Il G.I.P., concordando con la richiesta di misura coercitiva avanzata dalla Procura della Repubblica presso il Tribunale di Napoli – DDA, anche per quanto riguarda la valutazione di sussistenza di concrete ed attuali esigenze cautelari, ha disposto, nei confronti di 10 indagati la custodia cautelare in carcere e per uno di essi la misura degli arresti domiciliari.

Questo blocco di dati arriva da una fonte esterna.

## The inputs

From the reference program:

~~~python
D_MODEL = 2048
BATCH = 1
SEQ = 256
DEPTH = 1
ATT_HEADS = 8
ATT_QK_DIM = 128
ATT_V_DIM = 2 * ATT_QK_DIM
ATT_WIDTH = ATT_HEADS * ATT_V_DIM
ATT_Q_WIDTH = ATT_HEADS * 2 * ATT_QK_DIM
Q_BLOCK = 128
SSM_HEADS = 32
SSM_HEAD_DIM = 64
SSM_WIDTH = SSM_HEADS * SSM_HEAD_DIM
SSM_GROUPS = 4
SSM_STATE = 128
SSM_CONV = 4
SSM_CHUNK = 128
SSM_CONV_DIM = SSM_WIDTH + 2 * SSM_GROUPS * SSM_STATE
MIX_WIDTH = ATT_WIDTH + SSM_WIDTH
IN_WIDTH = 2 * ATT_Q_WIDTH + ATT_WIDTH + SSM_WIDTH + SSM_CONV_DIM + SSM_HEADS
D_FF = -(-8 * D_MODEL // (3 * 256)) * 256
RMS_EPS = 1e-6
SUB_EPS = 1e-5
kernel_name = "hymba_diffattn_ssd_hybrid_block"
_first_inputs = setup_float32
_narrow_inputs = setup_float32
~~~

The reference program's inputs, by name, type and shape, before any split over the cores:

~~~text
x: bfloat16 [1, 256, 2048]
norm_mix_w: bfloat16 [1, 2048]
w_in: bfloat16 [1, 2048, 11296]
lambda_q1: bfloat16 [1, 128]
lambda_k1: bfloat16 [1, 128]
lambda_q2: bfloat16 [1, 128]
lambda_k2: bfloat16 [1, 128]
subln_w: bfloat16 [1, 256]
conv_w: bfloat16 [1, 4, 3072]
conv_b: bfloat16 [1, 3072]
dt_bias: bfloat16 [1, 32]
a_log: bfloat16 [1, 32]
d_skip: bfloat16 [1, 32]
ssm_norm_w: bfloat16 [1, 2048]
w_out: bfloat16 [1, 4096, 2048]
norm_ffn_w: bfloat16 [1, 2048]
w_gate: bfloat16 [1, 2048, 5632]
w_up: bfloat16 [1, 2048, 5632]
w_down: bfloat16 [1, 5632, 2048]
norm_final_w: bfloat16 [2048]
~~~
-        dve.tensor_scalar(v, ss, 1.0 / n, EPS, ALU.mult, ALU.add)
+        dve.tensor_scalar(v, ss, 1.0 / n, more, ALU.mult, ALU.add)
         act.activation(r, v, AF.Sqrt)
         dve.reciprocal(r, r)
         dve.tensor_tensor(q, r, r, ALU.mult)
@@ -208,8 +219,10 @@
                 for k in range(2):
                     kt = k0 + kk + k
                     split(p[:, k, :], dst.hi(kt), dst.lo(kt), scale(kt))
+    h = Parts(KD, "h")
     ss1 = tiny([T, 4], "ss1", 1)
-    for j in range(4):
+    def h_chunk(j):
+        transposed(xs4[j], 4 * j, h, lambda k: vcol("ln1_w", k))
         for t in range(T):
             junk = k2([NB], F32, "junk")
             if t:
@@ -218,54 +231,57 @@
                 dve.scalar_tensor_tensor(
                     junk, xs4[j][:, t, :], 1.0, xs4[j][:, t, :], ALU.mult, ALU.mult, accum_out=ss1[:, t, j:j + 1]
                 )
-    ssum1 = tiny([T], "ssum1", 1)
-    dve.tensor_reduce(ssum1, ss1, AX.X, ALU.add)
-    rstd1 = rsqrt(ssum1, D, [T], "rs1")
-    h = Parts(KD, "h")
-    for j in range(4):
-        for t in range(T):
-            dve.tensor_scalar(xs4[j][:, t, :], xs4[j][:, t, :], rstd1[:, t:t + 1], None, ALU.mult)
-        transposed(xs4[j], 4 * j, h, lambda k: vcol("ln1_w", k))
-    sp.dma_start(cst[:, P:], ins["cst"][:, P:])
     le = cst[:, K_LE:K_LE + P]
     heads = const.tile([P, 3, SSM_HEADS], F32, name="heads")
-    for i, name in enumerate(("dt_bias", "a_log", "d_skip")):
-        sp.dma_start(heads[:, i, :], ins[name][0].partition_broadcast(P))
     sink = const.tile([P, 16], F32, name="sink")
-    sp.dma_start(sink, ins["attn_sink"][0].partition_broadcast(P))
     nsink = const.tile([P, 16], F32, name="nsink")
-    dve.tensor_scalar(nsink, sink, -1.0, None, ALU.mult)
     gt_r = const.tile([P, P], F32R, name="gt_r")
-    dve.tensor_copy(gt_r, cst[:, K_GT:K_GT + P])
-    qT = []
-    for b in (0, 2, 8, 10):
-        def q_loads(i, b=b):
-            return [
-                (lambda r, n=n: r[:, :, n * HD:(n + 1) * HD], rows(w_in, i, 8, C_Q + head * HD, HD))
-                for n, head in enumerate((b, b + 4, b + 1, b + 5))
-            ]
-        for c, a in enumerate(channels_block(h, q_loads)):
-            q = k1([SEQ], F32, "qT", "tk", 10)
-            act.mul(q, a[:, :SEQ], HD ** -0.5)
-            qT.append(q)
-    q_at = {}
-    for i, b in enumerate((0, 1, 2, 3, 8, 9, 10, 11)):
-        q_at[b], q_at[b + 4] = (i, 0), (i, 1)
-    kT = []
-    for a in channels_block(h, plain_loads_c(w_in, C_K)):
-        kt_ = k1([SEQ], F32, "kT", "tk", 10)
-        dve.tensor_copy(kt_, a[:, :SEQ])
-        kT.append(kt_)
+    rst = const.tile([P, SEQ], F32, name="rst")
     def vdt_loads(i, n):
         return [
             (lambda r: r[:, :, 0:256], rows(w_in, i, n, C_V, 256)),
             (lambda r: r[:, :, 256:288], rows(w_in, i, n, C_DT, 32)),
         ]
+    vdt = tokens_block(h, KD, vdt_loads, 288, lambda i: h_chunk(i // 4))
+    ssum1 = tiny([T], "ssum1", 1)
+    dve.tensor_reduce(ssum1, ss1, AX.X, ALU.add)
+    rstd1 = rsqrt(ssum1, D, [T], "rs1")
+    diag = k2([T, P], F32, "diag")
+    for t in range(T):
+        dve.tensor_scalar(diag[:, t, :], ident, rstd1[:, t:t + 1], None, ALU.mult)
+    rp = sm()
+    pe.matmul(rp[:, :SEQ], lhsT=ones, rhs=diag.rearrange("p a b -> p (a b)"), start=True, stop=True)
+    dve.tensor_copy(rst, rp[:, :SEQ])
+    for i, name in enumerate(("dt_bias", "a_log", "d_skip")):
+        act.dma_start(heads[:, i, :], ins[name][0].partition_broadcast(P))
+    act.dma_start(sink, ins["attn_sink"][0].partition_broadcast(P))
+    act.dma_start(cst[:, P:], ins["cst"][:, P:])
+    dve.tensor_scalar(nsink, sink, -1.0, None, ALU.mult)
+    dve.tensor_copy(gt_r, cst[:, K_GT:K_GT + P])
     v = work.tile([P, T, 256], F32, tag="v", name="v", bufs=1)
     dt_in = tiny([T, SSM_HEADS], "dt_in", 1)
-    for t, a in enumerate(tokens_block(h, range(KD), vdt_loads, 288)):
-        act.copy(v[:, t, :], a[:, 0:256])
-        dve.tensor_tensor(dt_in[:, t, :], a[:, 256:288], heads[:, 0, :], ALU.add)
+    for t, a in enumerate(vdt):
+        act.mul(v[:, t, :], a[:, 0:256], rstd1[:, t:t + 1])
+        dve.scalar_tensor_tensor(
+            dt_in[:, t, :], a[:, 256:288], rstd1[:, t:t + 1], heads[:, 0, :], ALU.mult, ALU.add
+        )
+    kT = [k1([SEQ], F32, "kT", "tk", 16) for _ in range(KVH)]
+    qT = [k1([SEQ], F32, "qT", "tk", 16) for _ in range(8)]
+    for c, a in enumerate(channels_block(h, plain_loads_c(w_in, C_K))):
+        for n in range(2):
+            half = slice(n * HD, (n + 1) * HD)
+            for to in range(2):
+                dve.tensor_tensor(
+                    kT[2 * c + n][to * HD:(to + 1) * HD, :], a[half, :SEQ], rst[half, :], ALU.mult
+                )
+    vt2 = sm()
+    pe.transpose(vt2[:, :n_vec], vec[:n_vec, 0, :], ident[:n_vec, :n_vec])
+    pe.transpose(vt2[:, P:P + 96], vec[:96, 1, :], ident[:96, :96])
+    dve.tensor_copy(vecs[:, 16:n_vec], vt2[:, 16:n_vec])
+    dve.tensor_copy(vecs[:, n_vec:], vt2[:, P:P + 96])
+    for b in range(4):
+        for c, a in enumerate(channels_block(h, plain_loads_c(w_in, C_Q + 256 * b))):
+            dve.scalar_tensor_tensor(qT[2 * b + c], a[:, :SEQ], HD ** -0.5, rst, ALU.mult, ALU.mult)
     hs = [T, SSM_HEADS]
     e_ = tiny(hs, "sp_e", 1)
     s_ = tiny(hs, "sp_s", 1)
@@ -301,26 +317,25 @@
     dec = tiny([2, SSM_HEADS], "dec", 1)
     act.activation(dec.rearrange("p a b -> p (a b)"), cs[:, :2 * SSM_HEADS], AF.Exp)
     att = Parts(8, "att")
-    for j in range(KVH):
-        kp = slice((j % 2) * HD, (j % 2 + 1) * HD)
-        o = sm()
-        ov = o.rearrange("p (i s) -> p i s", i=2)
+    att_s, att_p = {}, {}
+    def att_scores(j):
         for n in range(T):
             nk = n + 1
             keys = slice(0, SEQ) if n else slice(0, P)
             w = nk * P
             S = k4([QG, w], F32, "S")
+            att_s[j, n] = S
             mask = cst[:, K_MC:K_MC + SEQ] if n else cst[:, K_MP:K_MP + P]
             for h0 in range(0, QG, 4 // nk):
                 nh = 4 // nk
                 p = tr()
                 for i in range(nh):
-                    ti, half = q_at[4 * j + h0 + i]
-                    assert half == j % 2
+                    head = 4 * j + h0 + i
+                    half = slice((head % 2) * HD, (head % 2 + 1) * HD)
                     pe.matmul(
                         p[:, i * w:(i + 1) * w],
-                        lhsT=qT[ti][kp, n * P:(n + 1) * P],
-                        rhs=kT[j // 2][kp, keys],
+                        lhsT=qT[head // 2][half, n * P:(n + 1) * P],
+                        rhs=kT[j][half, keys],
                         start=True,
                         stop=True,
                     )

ELENCO DEI DESTINATARI DELL’ORDINANZA DI CUSTODIA CAUTELARE:

In carcere
1. BUONO Paolo cl’91, di Santa Maria Capua Vetere (CE);
2. CESTRONE Giovanni cl’95, di San Prisco (CE) ;
3. CRISTILLO Maria cl’77, di Santa Maria Capua Vetere (CE);
4. D’ANGELO Tommaso cl’ 72, di San Prisco (CE);
5. DELL’IMPERIO Francesco cl’88, di Frignano (CE);
6. FARINA Pasquale cl’96, di San Prisco (CE);
7. MAURO Vincenzo cl’90, di San Prisco (CE);
8. MINGIONE Dario cl’91, di Santa Maria Capua Vetere (CE);
9. PAOLELLA Marcello Benetenuto cl’78, di Santa Maria Capua Vetere (CE);
10. REGINO Pasquale cl’82, di Frattaminore (Na) .

Arresti domiciliari
1. FUNICIELLO Domenico cl’92, di Santa Maria Capua Vetere (CE).